=== REQUIRED WORK ===
Repeat only the stretch of lines below that runs from the line with "attn = jnp.where(mask[None, None], -jnp.inf, attn)" through the line with "gate_feature = hidden_states", unaltered.

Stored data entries

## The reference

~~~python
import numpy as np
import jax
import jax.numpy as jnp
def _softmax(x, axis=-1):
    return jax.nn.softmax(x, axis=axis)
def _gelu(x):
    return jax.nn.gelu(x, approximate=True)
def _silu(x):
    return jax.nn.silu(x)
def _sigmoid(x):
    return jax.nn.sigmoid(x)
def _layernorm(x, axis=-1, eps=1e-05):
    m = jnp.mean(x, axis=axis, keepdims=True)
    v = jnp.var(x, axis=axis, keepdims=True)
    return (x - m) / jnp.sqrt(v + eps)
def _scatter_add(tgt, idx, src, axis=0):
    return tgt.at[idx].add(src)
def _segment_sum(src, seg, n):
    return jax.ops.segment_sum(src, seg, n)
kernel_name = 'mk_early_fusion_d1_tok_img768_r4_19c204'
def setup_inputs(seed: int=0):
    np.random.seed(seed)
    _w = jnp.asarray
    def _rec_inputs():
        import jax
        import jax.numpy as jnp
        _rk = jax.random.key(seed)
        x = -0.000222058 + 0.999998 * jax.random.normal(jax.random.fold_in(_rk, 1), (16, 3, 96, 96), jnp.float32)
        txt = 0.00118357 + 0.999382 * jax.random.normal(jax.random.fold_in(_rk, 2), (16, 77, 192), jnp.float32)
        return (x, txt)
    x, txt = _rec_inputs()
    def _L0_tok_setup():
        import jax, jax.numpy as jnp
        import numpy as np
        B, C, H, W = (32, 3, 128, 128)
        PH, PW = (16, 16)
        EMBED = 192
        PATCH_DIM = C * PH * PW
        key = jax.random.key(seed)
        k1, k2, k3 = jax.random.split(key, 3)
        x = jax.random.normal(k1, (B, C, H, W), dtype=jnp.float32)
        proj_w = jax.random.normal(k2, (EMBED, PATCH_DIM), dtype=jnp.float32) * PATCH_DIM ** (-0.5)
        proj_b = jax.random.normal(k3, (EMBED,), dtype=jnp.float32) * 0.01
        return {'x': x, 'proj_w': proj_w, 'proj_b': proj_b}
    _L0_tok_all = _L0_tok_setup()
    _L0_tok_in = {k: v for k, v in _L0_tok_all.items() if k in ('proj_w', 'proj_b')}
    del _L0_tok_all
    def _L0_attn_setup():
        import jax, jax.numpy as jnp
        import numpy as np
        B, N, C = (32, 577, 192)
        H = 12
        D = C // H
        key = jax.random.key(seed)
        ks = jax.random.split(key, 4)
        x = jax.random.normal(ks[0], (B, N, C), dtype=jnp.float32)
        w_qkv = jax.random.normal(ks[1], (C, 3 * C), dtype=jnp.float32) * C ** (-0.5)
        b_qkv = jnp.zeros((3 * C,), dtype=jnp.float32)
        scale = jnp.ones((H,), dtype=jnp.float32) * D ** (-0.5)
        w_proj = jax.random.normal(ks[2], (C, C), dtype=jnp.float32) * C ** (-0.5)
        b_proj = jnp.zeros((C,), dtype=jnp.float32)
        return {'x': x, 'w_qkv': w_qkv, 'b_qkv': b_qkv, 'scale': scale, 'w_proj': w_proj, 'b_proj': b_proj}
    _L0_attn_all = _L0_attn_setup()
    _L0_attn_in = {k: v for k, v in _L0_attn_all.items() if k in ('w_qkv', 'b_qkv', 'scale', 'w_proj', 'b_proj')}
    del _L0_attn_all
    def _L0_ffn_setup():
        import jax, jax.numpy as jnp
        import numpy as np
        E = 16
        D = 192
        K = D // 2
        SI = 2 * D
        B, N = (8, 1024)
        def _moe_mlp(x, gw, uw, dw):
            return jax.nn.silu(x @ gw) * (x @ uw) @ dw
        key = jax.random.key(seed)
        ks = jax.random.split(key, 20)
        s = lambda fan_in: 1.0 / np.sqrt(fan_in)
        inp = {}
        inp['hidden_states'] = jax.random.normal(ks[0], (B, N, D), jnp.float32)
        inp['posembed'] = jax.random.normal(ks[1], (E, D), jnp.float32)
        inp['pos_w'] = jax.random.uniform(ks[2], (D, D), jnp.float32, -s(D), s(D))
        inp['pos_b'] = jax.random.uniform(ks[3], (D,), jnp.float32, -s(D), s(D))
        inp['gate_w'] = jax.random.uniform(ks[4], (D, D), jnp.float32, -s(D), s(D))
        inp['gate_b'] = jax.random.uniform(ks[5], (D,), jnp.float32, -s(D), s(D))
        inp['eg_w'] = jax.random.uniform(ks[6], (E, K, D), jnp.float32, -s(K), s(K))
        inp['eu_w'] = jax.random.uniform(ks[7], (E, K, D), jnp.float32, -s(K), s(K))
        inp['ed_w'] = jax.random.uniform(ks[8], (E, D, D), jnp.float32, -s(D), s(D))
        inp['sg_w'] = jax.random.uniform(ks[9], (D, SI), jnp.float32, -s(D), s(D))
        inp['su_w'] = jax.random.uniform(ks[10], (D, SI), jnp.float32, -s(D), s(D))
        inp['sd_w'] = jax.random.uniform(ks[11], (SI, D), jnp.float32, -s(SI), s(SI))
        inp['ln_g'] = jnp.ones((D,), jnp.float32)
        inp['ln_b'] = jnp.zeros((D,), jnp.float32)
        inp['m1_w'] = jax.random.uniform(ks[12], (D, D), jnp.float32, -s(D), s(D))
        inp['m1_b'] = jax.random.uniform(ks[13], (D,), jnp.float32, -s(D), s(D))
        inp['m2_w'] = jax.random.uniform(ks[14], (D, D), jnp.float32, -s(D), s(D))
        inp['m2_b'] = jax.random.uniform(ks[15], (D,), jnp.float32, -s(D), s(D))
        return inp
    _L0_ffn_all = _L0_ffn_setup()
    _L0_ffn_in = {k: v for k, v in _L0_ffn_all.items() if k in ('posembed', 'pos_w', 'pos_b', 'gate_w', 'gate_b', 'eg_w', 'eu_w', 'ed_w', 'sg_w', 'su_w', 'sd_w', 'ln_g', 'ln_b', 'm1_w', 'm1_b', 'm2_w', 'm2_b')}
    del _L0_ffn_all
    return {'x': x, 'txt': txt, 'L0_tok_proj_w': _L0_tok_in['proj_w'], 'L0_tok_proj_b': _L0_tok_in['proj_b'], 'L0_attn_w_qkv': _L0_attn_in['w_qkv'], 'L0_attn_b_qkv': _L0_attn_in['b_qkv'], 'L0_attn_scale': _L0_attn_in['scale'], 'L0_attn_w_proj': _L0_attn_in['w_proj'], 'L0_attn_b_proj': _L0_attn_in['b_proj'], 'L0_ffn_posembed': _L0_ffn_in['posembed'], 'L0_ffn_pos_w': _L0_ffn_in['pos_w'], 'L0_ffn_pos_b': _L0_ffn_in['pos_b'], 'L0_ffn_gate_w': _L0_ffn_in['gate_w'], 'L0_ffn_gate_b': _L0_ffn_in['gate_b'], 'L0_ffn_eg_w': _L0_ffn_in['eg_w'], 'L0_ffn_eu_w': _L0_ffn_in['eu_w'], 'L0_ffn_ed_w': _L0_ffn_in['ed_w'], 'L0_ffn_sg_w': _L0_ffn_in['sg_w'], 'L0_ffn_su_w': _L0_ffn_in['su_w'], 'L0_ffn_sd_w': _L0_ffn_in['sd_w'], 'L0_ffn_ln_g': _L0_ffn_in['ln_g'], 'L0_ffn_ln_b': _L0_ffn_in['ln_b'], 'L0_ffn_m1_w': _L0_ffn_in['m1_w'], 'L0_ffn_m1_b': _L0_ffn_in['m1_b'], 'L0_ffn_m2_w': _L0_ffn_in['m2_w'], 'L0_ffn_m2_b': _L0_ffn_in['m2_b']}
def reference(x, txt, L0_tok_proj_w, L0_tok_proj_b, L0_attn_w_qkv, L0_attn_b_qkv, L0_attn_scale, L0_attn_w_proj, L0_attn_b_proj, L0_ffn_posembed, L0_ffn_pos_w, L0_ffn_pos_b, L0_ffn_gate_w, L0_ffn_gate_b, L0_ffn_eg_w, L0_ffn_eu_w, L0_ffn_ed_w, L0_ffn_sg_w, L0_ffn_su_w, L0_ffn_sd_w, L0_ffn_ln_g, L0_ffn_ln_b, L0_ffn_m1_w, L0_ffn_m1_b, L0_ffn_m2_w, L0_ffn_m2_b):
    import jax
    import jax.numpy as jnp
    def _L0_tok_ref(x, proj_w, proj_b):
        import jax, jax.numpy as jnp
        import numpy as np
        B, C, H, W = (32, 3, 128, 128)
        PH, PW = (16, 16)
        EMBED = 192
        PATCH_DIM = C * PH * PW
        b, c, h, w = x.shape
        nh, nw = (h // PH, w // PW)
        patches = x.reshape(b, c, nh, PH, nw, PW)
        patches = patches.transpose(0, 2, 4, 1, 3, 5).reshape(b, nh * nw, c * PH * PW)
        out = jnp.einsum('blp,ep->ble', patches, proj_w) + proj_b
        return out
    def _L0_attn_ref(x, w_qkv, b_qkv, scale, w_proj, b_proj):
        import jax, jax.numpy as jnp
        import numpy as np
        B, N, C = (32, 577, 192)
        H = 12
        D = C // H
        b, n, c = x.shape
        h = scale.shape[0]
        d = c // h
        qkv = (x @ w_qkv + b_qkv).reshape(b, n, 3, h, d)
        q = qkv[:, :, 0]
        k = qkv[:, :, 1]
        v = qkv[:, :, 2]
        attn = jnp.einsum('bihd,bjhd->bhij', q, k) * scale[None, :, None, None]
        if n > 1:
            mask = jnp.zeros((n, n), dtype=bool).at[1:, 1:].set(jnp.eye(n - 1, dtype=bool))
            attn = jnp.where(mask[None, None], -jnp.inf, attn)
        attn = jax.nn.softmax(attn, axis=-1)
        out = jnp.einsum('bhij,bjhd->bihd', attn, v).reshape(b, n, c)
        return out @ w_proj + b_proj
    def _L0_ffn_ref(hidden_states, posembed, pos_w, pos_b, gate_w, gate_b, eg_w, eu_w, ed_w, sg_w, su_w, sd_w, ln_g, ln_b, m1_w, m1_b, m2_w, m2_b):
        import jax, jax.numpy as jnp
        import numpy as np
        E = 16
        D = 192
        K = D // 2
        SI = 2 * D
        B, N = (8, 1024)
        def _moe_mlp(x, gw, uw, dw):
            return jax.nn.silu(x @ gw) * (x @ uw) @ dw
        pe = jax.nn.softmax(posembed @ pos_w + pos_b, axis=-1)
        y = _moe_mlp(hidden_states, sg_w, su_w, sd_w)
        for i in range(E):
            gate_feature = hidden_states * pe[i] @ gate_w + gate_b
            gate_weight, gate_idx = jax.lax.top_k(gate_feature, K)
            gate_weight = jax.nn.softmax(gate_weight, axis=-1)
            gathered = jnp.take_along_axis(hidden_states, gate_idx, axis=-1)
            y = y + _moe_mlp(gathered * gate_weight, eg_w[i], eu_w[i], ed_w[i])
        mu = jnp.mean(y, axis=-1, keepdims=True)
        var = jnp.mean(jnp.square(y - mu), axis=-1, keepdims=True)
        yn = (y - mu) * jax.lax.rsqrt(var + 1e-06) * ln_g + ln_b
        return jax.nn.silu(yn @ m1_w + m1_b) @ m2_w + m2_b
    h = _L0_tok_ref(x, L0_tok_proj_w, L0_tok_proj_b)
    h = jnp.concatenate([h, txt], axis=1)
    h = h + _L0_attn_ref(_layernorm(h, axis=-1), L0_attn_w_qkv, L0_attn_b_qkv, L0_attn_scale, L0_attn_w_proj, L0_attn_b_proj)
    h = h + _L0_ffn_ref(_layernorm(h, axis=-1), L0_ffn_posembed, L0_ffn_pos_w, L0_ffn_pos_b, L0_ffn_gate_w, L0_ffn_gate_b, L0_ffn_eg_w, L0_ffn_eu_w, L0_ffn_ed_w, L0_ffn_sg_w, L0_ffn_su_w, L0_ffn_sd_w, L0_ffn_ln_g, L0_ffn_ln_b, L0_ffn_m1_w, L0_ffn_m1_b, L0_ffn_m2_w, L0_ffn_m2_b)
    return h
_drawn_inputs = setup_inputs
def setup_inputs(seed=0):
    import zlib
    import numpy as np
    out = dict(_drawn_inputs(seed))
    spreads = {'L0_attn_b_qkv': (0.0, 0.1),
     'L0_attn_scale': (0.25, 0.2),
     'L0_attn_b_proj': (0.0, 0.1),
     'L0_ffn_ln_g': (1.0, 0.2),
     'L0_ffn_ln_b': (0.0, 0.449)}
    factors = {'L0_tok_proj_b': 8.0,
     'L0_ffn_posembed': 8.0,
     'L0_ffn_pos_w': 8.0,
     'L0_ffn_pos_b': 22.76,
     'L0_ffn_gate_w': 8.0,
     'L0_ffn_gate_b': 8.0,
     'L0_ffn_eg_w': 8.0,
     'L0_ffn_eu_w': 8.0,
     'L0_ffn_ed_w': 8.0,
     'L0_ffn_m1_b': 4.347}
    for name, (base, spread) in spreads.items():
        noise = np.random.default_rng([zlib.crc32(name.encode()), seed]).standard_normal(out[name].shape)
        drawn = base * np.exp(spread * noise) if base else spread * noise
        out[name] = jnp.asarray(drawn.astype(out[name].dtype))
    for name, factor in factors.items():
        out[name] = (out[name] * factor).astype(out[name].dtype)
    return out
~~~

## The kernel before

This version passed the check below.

=== WORKED SOLUTION ===
            attn = jnp.where(mask[None, None], -jnp.inf, attn)
        attn = jax.nn.softmax(attn, axis=-1)
        out = jnp.einsum('bhij,bjhd->bihd', attn, v).reshape(b, n, c)
        return out @ w_proj + b_proj
    def _L0_ffn_ref(hidden_states, posembed, pos_w, pos_b, gate_w, gate_b, eg_w, eu_w, ed_w, sg_w, su_w, sd_w, ln_g, ln_b, m1_w, m1_b, m2_w, m2_b):
        import jax, jax.numpy as jnp
        import numpy as np
        E = 16
        D = 192
        K = D // 2
        SI = 2 * D
        B, N = (8, 1024)
        def _moe_mlp(x, gw, uw, dw):
            return jax.nn.silu(x @ gw) * (x @ uw) @ dw
        pe = jax.nn.softmax(posembed @ pos_w + pos_b, axis=-1)
        y = _moe_mlp(hidden_states, sg_w, su_w, sd_w)
        for i in range(E):
            gate_feature = hidden_states * pe[i] @ gate_w + gate_b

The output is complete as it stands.